Send QA questions to OpenClaw agent and optionally judge answers.

bash
# Run QA + judge for all samples (6 concurrent threads)
python eval.py --threads 6 --judge

# Single sample
python eval.py --sample conv-26 --threads 6 --judge

# First 12 questions only
python eval.py --sample conv-26 --count 12 --threads 6 --judge

# Judge-only (grade existing responses in CSV)
python eval.py --judge-only

Key options:

OptionDescription
--sampleSample ID or index. Default: all
--countMax QA items to process
--threadsConcurrent threads per sample (default: 10)
--judgeAuto-judge each response after answering
--judge-onlySkip QA, only grade ungraded rows in existing CSV
--openclaw-urlOpenClaw gateway URL (default: http://127.0.0.1:18789)
--openclaw-tokenAuth token (or OPENCLAW_GATEWAY_TOKEN env var)
--judge-base-urlJudge API base URL (default: Volcengine ARK)
--judge-modelJudge model (default: doubao-seed-2-0-pro-260215)
--outputOutput CSV path (default: result/qa_results.csv)

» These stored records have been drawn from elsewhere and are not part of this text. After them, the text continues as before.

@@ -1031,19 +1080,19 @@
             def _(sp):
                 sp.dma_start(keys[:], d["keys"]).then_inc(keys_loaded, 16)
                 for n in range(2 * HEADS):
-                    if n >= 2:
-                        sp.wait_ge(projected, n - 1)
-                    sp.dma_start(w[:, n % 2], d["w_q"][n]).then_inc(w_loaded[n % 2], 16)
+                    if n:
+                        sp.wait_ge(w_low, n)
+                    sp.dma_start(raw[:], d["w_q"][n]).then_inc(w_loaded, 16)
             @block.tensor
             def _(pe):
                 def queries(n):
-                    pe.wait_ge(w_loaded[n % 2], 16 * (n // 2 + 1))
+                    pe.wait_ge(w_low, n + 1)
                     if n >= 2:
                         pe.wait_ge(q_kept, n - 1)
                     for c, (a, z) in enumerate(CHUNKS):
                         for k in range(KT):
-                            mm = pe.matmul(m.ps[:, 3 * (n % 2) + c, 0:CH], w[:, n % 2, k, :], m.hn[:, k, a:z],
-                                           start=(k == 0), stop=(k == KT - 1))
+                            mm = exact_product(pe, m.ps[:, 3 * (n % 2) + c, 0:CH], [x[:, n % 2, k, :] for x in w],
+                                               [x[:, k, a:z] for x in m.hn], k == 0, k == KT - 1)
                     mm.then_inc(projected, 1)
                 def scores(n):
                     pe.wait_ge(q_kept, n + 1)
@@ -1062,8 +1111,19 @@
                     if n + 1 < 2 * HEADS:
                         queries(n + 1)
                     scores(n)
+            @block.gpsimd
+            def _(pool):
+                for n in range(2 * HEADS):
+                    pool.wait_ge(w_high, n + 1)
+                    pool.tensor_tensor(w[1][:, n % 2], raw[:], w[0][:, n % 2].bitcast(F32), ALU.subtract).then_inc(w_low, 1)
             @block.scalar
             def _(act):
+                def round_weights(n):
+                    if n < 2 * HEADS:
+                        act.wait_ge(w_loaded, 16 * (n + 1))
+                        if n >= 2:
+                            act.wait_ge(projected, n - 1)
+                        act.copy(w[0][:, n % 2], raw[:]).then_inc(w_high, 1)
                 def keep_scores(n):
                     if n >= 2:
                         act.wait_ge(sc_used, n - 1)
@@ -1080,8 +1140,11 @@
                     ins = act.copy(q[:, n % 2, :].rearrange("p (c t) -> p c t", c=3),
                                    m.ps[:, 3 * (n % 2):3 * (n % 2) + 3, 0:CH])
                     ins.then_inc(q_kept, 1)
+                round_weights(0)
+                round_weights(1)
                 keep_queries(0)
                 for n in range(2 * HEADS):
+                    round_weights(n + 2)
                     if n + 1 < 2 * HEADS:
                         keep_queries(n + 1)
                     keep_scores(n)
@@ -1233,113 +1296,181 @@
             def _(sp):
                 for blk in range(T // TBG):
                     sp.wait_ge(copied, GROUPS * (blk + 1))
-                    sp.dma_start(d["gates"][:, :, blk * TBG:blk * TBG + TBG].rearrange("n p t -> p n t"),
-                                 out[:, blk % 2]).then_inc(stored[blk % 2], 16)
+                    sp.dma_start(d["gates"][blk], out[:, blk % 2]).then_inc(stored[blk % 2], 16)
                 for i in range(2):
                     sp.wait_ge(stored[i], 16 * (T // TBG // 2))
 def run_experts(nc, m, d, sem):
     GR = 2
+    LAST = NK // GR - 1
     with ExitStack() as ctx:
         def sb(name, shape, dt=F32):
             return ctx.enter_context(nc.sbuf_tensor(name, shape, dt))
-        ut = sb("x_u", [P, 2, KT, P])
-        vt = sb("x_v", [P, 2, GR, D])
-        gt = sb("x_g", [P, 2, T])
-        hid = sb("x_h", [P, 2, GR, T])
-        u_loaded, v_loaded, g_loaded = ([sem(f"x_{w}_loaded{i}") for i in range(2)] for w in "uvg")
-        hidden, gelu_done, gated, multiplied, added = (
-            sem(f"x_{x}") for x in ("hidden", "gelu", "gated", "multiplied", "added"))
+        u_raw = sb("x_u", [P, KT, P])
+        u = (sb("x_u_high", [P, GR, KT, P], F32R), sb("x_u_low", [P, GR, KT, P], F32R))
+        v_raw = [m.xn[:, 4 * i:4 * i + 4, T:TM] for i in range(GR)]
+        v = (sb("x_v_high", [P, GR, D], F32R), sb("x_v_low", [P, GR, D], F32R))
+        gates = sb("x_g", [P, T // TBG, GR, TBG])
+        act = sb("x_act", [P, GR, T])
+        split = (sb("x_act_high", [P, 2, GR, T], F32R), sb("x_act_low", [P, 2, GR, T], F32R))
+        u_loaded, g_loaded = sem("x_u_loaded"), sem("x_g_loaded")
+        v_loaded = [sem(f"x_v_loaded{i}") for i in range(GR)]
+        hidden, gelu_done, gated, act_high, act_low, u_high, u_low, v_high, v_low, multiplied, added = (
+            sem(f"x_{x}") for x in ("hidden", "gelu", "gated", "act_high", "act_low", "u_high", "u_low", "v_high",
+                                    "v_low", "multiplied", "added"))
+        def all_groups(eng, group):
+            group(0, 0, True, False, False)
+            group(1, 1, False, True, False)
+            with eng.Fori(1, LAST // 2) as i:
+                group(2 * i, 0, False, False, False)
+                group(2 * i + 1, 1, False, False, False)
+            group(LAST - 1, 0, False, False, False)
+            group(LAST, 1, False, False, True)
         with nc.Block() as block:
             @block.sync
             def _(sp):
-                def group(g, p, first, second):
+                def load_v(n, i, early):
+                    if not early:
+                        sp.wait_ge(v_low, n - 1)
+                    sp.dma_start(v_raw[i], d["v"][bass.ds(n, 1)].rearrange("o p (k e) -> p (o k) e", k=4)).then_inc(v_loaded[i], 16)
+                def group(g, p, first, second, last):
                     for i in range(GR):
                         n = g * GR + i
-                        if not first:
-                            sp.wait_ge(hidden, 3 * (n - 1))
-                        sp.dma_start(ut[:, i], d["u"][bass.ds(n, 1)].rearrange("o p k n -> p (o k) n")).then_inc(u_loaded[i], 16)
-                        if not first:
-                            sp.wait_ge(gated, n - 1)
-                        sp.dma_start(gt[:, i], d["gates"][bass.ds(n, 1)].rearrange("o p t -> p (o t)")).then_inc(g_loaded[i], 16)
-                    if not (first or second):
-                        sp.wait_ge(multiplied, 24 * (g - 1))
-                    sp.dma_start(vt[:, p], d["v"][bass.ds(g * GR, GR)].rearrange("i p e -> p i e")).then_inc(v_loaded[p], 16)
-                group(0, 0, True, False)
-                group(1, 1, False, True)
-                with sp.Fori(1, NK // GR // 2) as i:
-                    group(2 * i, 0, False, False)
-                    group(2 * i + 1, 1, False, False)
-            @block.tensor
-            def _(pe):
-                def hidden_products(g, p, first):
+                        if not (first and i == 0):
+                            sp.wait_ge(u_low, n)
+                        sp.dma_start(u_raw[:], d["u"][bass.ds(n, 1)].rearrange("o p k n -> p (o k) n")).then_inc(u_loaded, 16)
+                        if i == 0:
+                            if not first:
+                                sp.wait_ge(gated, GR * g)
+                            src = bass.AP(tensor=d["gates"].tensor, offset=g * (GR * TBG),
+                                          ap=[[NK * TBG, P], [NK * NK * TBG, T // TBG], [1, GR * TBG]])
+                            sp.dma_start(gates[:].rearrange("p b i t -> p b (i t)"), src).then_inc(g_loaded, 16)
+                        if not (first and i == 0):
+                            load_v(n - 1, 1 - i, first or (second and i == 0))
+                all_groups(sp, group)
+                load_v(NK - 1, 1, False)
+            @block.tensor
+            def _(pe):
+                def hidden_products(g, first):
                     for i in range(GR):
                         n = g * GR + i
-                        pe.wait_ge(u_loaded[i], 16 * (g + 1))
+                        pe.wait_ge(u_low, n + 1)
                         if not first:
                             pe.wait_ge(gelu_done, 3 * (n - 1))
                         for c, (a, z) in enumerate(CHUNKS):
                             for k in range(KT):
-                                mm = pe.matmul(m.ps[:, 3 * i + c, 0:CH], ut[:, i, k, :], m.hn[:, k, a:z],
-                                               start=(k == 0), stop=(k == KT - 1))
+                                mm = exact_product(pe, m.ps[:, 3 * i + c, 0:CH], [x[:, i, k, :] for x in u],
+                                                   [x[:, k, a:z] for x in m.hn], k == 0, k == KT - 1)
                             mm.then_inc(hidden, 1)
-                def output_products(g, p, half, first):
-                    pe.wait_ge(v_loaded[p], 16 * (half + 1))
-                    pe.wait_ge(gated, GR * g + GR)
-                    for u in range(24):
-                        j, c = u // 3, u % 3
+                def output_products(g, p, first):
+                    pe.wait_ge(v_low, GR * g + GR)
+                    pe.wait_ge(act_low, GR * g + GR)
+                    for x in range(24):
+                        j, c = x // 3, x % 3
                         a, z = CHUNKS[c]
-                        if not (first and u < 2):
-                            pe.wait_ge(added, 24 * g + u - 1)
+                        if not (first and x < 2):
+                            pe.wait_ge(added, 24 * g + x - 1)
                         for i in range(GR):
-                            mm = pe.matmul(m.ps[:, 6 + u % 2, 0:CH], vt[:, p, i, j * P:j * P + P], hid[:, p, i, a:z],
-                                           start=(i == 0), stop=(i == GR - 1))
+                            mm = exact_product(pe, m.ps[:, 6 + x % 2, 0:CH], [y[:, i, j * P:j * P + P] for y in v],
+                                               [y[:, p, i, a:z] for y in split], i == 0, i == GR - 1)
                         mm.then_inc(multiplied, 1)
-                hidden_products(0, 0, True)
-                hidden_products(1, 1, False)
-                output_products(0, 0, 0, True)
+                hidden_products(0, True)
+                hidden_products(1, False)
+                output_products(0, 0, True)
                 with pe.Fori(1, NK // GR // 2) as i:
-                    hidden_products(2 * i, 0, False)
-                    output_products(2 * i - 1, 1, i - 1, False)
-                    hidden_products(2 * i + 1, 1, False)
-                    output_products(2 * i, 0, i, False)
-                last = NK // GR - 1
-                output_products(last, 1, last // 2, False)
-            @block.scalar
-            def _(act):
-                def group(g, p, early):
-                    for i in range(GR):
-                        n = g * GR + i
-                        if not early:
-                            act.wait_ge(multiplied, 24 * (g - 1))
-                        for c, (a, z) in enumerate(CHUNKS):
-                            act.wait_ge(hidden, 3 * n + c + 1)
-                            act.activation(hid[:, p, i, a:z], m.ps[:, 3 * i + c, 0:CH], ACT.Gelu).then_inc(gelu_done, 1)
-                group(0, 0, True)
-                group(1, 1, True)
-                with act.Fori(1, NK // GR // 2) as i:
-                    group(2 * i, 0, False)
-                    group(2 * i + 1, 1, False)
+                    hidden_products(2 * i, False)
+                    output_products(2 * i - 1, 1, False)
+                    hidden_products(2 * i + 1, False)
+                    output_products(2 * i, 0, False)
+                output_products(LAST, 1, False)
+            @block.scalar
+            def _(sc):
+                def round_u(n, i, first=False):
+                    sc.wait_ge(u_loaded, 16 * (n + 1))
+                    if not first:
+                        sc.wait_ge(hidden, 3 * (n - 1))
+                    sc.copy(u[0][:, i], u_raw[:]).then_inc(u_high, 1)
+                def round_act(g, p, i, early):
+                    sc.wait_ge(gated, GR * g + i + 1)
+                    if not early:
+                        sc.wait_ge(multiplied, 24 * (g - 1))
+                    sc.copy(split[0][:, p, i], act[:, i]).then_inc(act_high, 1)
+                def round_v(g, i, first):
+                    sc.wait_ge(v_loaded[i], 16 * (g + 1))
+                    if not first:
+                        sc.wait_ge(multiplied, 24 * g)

Results are written to result/qa_results.csv. Failed ([ERROR]) rows are automatically removed at the start of each run and retried.

Output

result/qa_results.csv columns:

ColumnDescription
sample_idConversation sample ID
question_idUnique question ID (e.g. conv-26_qa0)
question / answerQuestion and gold answer
category / category_nameQuestion category
responseAgent response
input_tokens / output_tokens / total_tokensLLM token usage
time_costEnd-to-end latency (seconds)
resultCORRECT or WRONG
reasoningJudge's reasoning

Summary Output

After eval completes:

=== Token & Latency Summary ===
  Total input tokens : 123456
  Avg time per query : 18.3s

=== Accuracy Summary ===
  Overall: 512/1540 = 33.25%
  By category:
    multi-hop           : 120/321 = 37.38%
    single-hop          : 98/282 = 34.75%
    temporal            : 28/96  = 29.17%
    world-knowledge     : 266/841 = 31.63%

Delete Supermemory Data

bash
# Delete a specific sample's documents
python delete_container.py conv-26

# Delete all samples from the dataset
python delete_container.py --from-data

# Delete first N samples
python delete_container.py --from-data --limit 3

Note: delete_container.py uses documents.list(containerTags=[tag]) + documents.deleteBulk(ids=[...]) in batches of 100, and also clears the corresponding ingest records from result/.ingest_record.json.